La visita a Delfos me había dejado con la mente repleta de imágenes,
de mitos y de celebraciones en su historia, de botellones místicos y de
señuelos para el engaño y las exhibiciones de poder. Todo en una confusión y en
un revuelto que tenía que dejar que posara para deglutirlo con más calma en
otro momento.
Pero un viaje de este tipo no da tregua y, nada más comer,
nos dirigimos en autobús hacia Meteora, hacia Kalambaka (o Kalampaka), hacia la
región de Tesalia, en Grecia Central.
En medio del trayecto, una parada breve para conocer y evocar
lo que significó la batalla de las Termópilas y la estatua erigida, al borde de
la carretera, para honrar a su héroe, Leónidas. Los restos geográficos están
muy desfigurados, pero la evocación permanece intacta. Siempre los mismos
contendientes: las ciudades griegas contra Persia y su intento continuo de
conquista y de expansión. La gesta anda recogida, como casi todo, en diversos
textos y yo no tengo nada que añadir. A mí interesan mis impresiones, que son
mías y tal vez puedan añadir algo personal para ser compartido, o no, por
alguien más; no los datos, que puedo también adquirir en otros medios más
documentados que yo mismo.
El principal atractivo la comarca de Meteora son sus
monasterios y su entorno natural; de mucho más alcance el entorno natural y de
más sensación inmediata sus monasterios. A su amparo han crecido diversos hoteles
lujosos. En uno de ellos nos hospedamos en espera de ascender el día siguiente
hasta estos centros religiosos.
El paisaje está constituido por unas enormes rocas de forma
casi cilíndrica en cuya cresta se alzan monasterios ortodoxos. Parece que la teoría
más consistente afirma que son restos geológicos de lugares invadidos por el agua
(en forma de desembocadura de río o de mar) que han solidificado y que guardan
restos visibles de elementos marinos. A la vista de lo que pude ver, no me
parece desencaminada esta hipótesis. Sería suficiente la contemplación de tal
maravilla natural para acudir hasta Meteora y dejarse llevar una vez más por
las ensoñaciones (en este caso en forma de naturaleza) que aquello despierta en
la imaginación de cualquiera. Por si fuera poco, se han separado unas de otras
y han quedado algunas como testigos y centinelas aislados, desafiando al cielo
y contemplando lo lejano y hondo del suelo, la llanura que se extiende a sus
pies y la soledad y el silencio que albergan allá en lo alto. No era difícil
tejer aquel paraje, tan racional y científico, pero tan alejado del paso del
tiempo biológico, con lo que habíamos dejado atrás en lo mítico de Delfos.

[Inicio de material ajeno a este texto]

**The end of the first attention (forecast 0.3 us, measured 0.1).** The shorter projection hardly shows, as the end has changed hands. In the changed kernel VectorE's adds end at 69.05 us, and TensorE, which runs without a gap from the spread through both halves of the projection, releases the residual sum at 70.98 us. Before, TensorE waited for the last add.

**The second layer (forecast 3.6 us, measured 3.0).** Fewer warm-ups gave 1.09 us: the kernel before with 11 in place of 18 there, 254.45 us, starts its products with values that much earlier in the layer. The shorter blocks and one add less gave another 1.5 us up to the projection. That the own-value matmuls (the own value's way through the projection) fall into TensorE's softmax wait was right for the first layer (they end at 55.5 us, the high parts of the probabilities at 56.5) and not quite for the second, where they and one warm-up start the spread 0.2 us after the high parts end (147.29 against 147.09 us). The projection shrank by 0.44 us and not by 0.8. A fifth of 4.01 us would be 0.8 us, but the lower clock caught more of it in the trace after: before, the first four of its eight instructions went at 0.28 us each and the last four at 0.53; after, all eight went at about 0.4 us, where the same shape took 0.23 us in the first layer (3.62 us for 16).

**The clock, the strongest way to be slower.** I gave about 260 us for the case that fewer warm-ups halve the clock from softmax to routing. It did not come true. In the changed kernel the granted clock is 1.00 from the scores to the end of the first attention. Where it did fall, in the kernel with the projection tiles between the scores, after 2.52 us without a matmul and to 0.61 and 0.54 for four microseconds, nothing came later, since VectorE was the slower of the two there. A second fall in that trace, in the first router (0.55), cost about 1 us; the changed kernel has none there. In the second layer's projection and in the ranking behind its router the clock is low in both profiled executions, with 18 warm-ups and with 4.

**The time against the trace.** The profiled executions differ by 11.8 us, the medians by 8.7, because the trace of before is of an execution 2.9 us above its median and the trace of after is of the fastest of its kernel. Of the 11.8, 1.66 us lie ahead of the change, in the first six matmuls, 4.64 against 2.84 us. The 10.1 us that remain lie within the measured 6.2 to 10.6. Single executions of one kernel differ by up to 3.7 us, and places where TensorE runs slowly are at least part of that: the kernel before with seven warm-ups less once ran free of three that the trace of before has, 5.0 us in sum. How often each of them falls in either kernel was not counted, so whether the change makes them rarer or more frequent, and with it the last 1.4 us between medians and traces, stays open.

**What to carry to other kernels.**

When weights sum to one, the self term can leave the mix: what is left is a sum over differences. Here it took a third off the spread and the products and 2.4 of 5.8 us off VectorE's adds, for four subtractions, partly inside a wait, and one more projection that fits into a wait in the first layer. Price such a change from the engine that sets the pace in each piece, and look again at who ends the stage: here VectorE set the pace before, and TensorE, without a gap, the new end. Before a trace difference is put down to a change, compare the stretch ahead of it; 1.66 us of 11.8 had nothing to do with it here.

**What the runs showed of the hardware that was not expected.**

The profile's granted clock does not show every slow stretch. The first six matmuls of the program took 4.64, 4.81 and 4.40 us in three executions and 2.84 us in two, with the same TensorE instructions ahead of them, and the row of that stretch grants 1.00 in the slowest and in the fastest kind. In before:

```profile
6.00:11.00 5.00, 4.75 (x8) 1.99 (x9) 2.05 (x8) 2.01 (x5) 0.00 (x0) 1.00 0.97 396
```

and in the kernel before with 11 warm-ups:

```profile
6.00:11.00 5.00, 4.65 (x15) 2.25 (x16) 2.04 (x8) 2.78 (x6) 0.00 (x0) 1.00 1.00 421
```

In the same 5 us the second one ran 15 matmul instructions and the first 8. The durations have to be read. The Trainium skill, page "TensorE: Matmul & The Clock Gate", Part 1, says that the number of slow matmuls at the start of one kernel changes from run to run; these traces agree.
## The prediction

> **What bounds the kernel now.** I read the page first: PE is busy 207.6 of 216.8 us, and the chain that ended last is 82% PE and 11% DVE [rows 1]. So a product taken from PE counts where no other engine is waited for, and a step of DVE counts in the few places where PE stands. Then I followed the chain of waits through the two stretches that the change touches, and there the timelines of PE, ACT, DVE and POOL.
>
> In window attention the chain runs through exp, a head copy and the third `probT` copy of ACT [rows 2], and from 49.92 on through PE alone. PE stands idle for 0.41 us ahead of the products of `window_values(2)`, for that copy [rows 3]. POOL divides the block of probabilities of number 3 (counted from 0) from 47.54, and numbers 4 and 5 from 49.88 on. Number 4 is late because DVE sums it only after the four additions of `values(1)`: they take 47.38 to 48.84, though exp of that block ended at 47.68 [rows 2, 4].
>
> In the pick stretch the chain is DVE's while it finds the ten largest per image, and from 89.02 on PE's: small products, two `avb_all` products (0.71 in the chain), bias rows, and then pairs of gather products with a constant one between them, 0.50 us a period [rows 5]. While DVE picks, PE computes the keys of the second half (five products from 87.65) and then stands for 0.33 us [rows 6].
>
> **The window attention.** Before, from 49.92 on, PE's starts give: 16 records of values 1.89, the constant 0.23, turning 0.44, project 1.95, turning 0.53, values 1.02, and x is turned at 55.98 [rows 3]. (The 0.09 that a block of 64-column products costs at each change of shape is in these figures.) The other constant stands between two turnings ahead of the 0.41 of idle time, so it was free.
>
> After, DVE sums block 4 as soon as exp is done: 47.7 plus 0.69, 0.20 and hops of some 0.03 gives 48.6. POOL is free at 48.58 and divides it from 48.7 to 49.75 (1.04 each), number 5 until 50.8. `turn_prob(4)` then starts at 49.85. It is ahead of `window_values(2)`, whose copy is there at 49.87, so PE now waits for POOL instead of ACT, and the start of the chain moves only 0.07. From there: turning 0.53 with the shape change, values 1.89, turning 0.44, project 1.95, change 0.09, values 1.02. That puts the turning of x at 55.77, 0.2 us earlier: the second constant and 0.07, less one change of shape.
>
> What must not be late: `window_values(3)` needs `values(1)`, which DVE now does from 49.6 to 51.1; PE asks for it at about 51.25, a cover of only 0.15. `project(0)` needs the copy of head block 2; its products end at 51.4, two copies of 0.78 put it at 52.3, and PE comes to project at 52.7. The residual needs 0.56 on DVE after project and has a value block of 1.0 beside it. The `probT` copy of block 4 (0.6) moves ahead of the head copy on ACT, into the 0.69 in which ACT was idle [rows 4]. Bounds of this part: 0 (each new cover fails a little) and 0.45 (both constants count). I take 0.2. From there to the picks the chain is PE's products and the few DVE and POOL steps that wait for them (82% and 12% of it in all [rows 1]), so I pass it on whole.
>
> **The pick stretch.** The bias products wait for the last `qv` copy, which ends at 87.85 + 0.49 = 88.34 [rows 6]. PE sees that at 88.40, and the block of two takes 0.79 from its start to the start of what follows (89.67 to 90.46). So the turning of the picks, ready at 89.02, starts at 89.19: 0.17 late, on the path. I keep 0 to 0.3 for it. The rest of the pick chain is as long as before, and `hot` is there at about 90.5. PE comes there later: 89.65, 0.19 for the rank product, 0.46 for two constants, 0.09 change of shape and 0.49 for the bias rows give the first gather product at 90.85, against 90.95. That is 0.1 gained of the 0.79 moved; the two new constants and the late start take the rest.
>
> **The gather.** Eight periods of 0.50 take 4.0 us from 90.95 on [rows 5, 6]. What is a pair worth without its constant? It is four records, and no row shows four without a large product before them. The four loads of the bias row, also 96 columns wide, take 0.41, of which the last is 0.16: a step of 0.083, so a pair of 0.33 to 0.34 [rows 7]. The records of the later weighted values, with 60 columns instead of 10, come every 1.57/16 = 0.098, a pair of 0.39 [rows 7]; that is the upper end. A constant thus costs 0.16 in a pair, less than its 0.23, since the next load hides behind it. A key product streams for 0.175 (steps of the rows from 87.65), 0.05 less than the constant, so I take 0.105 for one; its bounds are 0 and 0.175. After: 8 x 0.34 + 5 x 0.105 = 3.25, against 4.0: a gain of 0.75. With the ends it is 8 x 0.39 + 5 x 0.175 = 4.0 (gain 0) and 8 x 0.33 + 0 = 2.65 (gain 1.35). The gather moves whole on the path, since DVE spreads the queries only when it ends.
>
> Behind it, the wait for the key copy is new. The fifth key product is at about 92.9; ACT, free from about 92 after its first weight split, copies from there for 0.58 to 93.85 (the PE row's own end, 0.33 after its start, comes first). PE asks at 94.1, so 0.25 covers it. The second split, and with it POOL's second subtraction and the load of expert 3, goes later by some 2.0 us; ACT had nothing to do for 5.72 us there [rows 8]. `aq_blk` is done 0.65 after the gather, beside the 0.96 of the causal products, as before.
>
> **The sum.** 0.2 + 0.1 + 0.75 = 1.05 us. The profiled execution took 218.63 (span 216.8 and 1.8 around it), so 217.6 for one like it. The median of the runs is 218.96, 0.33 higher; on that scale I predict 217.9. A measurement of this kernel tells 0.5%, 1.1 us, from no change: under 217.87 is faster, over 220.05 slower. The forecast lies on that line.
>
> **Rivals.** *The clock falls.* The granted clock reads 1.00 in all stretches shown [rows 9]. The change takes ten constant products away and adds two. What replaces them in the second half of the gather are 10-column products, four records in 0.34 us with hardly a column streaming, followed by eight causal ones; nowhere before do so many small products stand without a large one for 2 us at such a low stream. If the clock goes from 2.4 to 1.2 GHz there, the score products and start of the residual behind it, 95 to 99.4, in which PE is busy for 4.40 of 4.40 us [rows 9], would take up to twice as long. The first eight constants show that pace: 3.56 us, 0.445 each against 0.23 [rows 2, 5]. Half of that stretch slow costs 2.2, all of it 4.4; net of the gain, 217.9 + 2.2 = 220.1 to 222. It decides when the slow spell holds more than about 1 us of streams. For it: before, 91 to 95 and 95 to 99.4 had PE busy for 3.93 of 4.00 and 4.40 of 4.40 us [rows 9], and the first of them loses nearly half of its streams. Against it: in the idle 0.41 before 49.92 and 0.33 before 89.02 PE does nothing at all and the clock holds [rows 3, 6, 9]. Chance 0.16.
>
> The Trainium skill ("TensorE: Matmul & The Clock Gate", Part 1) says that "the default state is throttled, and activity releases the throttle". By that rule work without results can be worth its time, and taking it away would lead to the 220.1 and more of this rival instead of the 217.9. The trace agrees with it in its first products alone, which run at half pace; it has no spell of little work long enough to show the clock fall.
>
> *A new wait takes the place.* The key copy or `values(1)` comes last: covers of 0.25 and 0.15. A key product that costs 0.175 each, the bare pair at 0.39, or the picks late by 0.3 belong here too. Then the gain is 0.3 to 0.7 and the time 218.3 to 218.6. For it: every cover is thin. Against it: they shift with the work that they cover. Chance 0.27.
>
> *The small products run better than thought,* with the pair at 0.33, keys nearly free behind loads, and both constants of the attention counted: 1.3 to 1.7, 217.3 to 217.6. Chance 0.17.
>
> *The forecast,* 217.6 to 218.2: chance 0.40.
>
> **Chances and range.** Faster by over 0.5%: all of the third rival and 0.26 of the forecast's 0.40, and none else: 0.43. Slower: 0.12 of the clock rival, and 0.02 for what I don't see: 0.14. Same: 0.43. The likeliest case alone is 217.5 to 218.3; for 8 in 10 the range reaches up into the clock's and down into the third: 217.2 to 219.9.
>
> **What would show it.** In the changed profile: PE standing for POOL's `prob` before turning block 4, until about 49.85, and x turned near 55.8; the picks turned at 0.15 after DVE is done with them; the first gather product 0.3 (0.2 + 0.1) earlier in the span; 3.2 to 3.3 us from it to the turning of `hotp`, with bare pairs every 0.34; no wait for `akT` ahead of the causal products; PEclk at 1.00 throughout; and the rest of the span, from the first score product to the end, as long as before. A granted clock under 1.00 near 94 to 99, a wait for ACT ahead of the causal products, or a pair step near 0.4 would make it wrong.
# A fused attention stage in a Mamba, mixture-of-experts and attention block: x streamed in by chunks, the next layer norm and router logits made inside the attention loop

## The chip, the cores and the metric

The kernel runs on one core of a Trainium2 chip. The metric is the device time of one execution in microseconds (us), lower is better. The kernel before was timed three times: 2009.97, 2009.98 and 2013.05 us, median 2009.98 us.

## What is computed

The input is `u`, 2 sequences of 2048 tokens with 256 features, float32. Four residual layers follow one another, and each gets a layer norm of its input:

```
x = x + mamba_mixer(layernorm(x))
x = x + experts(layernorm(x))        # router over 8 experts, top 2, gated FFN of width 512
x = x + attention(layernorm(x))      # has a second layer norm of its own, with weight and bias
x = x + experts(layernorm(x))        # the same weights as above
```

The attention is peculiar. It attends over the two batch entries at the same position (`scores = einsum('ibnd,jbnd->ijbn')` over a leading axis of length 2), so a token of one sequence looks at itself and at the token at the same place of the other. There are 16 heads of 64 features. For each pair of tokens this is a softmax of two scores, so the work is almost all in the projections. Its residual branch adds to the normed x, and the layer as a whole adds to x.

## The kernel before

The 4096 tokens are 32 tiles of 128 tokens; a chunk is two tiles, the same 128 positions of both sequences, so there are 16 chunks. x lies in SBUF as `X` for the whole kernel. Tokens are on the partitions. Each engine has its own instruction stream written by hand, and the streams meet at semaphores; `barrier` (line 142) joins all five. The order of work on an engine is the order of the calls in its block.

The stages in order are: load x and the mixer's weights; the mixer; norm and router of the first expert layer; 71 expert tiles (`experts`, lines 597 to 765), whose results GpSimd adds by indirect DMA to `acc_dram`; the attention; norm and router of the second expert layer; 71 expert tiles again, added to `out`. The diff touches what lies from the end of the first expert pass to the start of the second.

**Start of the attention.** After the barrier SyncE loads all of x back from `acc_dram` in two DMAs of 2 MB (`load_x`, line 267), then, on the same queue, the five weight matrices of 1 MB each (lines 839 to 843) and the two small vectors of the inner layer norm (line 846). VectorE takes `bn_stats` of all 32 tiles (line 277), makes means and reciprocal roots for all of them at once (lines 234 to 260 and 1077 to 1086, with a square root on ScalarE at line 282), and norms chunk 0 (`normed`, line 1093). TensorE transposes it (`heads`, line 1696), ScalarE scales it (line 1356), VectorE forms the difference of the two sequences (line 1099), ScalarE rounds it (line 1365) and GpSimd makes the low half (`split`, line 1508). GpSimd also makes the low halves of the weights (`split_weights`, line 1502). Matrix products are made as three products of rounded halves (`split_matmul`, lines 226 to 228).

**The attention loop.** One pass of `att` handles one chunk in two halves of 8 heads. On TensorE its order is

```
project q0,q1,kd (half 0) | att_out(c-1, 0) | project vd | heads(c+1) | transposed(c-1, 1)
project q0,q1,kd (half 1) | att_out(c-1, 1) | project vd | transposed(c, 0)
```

Cuando la razón y los sentidos no abarcan, todo se torna confuso y propicio a
la imaginación.
Por si esto fuera poco, en lo alto de estos enormes cilindros
pétreos se han construido varios monasterios ortodoxos que siguen habitados por
monjes y monjas de esta religión. Hasta ellos se asciende por escaleras de
piedra excavadas en las rocas, desafiantes de enormes precipicios.
Para mí resultó inevitable rememorar mis visitas a Athos,
aquella península, también griega, en el noreste del país, donde se alza una
veintena de monasterios masculinos con unas características muy especiales.
Geográficamente tienen muy poco que ver unos con otros. Apenas tal vez un poco el
monasterio de Simonos Petras, colgado en la roca y mirando al mar. Aquí son
todos los que están subidos en lo más alto de las inmensas rocas. Esto les
concede un atractivo especial para la vista y para la evocación religiosa.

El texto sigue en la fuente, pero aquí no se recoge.